The quiet uprising; how far will the Kurds go in Iran?

ERBIL, Kurdistan Region— When young Nashmil Abdi joined Iran’s Kurdish Peshmerga years ago, she found not only a cause worth fighting for, but also the love of her life, Salah Nadiri.

 

Things could not have gotten better than that, she says, to wake up and work every day with her sweetheart for a cause that they loved so dearly.

 

“I worked as a photo editor for the party’s official mouthpiece paper where Salah also worked as a photographer,” Nashmil says. “I saw him there first,” she says and it was love at first sight.

 

It was the best of times, Nashmil remembers, until last week when Salah was called to accompany a Peshmerga force set to visit a remote village near the Kurdish town of Shino in northeastern Iran.

 

Salah told her fiancé not to worry if his cell phone was switched off. “There’s probably no network there anyway,” he told Nashmil.

 

Salah has taken photos of similar Peshmerga activities in the past. But this time the activity would take place inside Iran’s beleaguered Kurdistan region.

 

After almost two decades of silenced guns, the Kurdistan Democratic Party of Iran (KDPI) decided earlier this year to resume its decades-long campaign for self-rule in the country.  

 

“We want to be closer to our people and we want the Islamic Republic to listen to our demands,” said Khalid Azizi, the leader for the Kurdistan Democratic Party (KDP-Iran) in an interview with Rudaw earlier this month. Azizi has since shown support for the recent KDPI operations in Iran.   

 

Since the early 1990s the KDPI, which is considered the main Kurdish political armed group in Iran, has ended all its military campaigns against the Iranian army largely due to new arrangements between Tehran and Kurdistan region, which basically prohibit attacks on Iran from the Kurdish- controlled territories in Iraq.

 

The new arrangements meant that the Islamic Republic would intervene in Kurdistan region’s internal affairs far less than it has in the rest of Iraq where it is considered a key player with considerable influence in Baghdad.   

 

But things seem to have fundamentally changed for these relations to continue intact.
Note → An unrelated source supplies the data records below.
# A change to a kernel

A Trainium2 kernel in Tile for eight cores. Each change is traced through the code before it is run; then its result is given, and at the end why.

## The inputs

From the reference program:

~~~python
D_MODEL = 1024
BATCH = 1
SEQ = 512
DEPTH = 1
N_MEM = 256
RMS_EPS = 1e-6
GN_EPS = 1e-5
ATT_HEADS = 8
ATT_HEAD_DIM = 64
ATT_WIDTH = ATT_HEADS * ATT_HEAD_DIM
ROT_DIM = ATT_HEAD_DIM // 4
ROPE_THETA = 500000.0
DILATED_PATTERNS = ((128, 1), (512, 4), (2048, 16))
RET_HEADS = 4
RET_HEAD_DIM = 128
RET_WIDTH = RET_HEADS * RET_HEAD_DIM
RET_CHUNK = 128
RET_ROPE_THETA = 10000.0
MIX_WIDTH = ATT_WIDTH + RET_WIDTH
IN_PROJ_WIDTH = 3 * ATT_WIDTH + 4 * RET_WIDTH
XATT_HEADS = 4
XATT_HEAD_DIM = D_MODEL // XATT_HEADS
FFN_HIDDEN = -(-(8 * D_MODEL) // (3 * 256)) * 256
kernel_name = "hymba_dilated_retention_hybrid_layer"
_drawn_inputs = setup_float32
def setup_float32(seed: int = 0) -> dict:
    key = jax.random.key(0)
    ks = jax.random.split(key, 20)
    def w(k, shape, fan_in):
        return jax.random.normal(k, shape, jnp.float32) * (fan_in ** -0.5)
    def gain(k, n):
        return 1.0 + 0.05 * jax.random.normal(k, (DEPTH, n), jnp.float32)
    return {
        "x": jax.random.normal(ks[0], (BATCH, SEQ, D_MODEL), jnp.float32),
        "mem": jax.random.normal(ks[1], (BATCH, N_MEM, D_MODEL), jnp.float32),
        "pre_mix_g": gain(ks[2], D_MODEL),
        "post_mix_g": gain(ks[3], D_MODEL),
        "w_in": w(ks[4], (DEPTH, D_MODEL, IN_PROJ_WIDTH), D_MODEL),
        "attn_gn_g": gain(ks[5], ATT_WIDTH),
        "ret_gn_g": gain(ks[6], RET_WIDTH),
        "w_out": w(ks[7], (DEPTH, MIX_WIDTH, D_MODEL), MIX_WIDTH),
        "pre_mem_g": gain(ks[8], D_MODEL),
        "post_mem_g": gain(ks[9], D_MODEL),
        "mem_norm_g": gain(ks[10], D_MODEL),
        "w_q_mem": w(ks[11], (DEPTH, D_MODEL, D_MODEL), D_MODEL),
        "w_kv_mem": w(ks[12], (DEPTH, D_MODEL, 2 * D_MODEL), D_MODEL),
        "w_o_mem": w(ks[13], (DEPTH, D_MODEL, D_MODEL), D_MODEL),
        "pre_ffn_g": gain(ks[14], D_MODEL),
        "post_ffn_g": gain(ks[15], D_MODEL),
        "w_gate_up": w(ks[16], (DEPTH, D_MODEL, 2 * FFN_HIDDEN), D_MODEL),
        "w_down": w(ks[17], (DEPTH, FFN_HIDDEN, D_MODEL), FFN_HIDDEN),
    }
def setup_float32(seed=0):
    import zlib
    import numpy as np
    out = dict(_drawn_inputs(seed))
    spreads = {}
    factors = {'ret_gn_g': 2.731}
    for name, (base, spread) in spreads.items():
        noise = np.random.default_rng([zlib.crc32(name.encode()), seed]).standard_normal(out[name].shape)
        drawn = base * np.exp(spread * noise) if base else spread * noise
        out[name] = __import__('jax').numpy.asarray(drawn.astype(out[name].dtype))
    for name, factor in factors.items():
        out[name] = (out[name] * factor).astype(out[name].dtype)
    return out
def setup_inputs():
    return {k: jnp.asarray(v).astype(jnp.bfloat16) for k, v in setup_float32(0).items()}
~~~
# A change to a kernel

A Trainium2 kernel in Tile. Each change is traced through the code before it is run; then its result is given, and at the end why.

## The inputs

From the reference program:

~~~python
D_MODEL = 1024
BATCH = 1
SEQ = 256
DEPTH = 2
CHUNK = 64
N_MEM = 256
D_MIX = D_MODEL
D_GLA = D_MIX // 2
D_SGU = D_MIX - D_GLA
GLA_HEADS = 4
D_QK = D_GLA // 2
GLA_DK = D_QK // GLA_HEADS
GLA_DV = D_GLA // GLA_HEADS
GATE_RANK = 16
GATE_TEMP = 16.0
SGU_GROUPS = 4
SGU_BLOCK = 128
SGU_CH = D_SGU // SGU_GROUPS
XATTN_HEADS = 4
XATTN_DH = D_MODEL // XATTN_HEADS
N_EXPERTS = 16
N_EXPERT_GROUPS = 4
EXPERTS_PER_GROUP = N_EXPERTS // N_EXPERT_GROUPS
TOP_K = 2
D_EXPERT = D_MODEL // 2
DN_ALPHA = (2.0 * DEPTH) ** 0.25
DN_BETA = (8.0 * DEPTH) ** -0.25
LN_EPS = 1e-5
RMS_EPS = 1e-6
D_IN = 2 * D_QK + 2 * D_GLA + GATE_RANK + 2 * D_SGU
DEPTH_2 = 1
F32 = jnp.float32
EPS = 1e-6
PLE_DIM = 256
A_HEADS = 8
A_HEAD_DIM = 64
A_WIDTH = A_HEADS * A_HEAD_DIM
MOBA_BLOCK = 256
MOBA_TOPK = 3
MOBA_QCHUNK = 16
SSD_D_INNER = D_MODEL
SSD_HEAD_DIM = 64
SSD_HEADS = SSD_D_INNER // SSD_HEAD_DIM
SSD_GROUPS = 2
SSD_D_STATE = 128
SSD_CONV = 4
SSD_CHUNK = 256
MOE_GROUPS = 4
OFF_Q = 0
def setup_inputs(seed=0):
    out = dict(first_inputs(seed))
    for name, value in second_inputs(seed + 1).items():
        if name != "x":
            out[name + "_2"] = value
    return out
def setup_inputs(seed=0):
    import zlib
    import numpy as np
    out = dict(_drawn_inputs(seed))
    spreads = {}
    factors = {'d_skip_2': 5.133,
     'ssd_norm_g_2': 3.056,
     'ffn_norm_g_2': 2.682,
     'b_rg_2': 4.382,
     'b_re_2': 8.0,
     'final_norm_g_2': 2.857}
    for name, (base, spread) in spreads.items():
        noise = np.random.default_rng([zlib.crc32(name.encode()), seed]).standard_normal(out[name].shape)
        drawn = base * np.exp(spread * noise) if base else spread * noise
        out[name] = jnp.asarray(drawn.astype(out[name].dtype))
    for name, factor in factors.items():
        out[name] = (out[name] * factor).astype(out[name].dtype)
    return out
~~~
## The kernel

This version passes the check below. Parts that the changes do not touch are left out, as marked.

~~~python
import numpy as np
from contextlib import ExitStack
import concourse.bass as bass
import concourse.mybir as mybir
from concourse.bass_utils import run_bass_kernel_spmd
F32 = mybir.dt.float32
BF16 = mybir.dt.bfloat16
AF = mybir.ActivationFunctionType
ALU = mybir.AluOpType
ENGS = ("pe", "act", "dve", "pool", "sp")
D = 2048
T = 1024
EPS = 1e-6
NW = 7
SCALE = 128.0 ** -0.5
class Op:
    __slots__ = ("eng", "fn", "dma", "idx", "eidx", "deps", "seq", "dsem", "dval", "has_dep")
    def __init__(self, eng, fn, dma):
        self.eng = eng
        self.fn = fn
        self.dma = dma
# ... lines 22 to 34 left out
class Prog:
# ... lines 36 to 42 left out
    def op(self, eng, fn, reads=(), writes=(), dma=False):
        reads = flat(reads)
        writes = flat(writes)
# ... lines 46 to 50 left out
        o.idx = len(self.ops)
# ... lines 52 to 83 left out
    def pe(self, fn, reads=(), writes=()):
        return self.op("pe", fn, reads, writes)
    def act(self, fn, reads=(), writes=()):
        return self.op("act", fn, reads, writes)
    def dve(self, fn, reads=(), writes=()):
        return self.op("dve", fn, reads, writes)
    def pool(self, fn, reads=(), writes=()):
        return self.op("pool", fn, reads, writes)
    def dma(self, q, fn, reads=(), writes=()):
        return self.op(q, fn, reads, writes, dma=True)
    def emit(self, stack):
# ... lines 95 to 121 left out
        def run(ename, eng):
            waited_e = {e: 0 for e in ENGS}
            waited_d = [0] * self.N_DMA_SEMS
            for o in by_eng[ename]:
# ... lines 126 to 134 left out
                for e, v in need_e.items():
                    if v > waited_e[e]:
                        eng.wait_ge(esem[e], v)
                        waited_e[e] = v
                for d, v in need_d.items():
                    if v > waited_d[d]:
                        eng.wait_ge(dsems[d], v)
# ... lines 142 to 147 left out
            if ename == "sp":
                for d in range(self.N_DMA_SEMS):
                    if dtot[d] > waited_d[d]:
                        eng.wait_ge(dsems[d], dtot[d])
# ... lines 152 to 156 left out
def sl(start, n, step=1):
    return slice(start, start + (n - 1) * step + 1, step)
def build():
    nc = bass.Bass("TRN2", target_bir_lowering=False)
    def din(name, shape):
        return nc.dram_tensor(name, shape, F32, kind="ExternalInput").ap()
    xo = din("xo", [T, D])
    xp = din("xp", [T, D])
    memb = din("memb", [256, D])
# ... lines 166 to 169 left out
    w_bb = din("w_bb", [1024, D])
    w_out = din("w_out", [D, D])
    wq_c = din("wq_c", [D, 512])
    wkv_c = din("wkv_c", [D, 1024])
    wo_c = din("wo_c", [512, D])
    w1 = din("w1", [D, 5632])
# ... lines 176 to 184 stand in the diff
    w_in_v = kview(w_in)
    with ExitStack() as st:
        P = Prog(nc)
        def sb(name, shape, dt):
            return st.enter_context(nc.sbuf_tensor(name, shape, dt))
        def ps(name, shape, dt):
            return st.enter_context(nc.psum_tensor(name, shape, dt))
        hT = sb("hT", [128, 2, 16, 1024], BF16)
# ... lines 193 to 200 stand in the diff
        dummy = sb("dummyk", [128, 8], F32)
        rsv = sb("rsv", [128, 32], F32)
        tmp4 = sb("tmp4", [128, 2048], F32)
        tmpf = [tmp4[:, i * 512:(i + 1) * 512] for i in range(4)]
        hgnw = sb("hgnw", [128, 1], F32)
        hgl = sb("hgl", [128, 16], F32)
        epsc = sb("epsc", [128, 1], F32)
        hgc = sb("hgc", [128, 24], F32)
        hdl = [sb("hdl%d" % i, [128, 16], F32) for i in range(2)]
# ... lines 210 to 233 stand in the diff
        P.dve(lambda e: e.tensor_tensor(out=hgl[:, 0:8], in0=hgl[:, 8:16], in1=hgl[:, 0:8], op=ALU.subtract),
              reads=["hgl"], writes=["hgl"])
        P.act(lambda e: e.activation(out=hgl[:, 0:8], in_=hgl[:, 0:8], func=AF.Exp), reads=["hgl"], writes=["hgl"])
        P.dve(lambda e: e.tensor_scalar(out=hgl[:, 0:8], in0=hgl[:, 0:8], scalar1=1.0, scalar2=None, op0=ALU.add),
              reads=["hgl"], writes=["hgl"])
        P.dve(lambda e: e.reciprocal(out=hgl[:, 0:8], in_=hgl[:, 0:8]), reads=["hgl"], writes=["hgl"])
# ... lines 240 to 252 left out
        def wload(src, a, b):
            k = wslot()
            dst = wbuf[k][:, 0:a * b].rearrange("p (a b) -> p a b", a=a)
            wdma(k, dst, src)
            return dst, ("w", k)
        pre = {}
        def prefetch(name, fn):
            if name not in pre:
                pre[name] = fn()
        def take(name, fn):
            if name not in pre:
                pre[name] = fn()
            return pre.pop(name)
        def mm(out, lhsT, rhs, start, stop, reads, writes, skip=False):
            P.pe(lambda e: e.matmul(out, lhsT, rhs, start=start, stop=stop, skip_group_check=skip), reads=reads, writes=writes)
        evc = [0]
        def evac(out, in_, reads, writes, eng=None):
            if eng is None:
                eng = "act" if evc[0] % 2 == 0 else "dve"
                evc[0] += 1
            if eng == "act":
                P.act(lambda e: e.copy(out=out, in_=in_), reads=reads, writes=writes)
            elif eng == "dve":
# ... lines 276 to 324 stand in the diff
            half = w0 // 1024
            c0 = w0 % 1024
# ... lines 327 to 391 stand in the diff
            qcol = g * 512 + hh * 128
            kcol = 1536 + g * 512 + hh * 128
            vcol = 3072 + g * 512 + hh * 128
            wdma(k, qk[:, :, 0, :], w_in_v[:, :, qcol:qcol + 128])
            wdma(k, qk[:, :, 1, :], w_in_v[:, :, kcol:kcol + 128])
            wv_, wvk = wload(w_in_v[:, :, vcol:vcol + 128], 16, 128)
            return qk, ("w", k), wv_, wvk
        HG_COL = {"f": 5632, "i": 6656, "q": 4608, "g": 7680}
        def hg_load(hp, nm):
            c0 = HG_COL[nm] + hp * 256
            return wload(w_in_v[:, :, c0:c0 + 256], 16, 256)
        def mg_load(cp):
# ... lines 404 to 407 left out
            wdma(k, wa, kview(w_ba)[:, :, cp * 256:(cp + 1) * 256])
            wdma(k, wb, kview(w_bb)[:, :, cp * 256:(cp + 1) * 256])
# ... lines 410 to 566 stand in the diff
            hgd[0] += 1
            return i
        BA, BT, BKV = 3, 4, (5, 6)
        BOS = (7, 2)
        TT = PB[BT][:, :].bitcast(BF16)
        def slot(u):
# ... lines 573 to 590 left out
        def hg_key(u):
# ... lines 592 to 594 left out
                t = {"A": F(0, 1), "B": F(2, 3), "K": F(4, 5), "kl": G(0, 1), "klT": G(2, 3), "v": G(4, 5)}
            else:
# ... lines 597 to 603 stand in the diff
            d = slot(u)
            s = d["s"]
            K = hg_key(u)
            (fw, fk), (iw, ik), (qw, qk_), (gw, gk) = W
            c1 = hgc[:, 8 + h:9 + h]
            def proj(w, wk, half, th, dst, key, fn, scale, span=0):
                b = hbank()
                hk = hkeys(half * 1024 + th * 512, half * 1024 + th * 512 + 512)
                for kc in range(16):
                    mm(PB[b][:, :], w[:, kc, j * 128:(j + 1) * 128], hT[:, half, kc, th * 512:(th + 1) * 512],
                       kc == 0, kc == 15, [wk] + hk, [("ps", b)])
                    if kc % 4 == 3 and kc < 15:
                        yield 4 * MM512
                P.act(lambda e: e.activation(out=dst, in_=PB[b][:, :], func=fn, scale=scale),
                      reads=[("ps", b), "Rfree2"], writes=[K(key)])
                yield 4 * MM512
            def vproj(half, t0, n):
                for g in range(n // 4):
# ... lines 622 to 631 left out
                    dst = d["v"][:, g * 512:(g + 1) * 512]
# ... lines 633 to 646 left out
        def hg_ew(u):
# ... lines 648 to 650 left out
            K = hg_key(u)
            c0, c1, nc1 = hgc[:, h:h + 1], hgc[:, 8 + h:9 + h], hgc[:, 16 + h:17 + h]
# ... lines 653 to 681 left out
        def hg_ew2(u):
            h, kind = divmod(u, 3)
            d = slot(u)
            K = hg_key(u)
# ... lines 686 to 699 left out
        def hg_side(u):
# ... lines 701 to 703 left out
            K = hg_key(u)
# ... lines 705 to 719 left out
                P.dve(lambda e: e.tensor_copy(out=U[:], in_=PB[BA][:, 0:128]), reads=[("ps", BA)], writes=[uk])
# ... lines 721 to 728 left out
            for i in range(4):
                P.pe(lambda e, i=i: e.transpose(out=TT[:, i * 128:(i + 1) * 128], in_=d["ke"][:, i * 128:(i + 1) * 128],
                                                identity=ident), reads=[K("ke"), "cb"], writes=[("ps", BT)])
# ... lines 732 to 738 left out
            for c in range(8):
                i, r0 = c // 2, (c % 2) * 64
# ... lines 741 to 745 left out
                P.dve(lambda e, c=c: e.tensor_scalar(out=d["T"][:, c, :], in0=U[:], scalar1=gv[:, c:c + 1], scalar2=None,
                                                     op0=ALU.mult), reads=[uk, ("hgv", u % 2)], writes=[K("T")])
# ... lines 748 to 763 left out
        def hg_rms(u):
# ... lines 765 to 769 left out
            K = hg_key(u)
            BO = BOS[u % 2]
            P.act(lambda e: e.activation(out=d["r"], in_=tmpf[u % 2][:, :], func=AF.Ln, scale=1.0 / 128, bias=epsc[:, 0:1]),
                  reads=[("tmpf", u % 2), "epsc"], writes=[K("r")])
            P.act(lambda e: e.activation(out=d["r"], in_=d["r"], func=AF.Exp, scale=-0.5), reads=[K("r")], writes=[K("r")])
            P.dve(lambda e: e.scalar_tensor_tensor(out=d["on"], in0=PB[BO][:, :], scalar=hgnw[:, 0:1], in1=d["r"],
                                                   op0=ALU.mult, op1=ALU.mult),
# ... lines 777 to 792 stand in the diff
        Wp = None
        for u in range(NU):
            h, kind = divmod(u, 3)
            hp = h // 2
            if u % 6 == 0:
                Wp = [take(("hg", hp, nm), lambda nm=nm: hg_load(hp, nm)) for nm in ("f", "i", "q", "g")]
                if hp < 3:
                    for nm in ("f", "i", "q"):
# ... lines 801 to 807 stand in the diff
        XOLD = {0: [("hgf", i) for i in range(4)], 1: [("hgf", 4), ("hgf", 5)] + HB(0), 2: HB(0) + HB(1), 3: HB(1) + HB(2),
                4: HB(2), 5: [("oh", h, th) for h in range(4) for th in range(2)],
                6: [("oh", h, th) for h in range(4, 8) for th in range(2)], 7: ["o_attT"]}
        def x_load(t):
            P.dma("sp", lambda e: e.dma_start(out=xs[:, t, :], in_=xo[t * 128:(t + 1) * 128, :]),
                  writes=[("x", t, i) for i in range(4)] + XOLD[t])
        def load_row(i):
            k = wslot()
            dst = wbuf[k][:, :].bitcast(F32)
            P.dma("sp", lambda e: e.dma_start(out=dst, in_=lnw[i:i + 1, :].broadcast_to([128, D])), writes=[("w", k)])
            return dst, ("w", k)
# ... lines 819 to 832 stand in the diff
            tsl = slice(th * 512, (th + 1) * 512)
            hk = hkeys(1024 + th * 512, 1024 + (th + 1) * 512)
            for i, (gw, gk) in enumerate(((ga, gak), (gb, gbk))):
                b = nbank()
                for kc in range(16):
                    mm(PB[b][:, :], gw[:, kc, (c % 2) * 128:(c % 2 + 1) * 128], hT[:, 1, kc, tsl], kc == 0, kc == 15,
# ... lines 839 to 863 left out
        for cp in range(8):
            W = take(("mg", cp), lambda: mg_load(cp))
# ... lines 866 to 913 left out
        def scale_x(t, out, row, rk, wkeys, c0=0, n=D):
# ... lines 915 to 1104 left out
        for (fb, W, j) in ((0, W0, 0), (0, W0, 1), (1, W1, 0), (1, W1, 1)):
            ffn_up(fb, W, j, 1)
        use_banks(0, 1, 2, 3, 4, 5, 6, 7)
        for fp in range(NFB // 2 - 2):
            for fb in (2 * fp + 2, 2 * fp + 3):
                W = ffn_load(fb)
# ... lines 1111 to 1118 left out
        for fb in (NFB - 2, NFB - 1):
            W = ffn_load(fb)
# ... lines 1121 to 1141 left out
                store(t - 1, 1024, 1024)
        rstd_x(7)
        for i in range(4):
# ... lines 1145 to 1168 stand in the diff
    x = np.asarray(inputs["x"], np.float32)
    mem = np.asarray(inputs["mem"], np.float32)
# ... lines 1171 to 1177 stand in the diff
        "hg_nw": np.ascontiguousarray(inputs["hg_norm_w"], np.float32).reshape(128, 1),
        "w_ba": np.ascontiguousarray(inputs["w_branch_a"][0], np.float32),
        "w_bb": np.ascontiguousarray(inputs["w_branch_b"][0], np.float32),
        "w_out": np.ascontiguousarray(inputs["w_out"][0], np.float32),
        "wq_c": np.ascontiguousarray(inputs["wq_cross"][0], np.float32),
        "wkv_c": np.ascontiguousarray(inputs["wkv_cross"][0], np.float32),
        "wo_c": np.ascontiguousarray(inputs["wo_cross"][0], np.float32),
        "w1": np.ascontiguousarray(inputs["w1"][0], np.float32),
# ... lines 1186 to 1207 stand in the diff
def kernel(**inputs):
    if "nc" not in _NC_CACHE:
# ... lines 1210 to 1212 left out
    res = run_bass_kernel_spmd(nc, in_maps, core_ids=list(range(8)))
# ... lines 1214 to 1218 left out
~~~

Iran’s larger role in Iraqi affairs after the ISIS offensive also led to Tehran’s increased tendency to influence politics in Kurdistan region as well.

 

Political pundits in the region have over the past month pointed out Tehran as the architect behind the recent strategic pact between the Patriotic Union of Kurdistan (PUK) and the Change Movement (Gorran) to face Ankara’s growing role in the economy of the Kurdistan region which is privileged by decade-long oil and gas deals.

 

Seen in this light, the KDPI’s resumption of military campaign is a response to Tehran’s effective break of the old arrangements with the Kurdistan region. 

 

Iran, however, quickly condemned the clashes as part of “a terror action” and vowed to “root out the insurgents.”

 

Iranian lawmaker Ruholla Hazratposh accused Saudi Arabia of masterminding the attack which he said was to destabilize northwestern regions in Iran.

 

“We have detailed information about the Saudi officials’ visits to the Kurdistan region seeking to destabilize Iran’s north and western parts,” Hazratposh told Iran’s Majlis (parliament) on Saturday.  

 

The KDPI has denied the accusation and said their decision has not been influenced from the outside.

 

“Our Peshmerga forces were deployed to these areas (in Iranian Kurdistan) to set up new ties with the people, but they were attacked and had to defend themselves,” the KDPI statement said last week after the operation that resulted in several deaths on both sides of the encounter.

 

The conflict between the Iranian government and its Kurdish Peshmerga is likely to become more bloody in one of the few parts of the Middle East which has so far been spared the upheaval that followed the so-called Arab Spring. And Kurds in Iran may have been granted their best chance with it in recent memory.

 

Choking on her tears, Nashmil says she cannot believe that she will never see her beloved fiancé again.

 

“He didn’t tell me he would go back to Rojhellat,” says Nashmil with gloomy voice using the Kurdish name for Iran’s Kurdistan. “But I’ve promised him to continue his way, his cause.”

 

Salah was one of six Peshmerga soldiers killed in last week’s clashes with Iranian Revolutionary Guards (Pasdaran) in Qarasaqli village near Shino.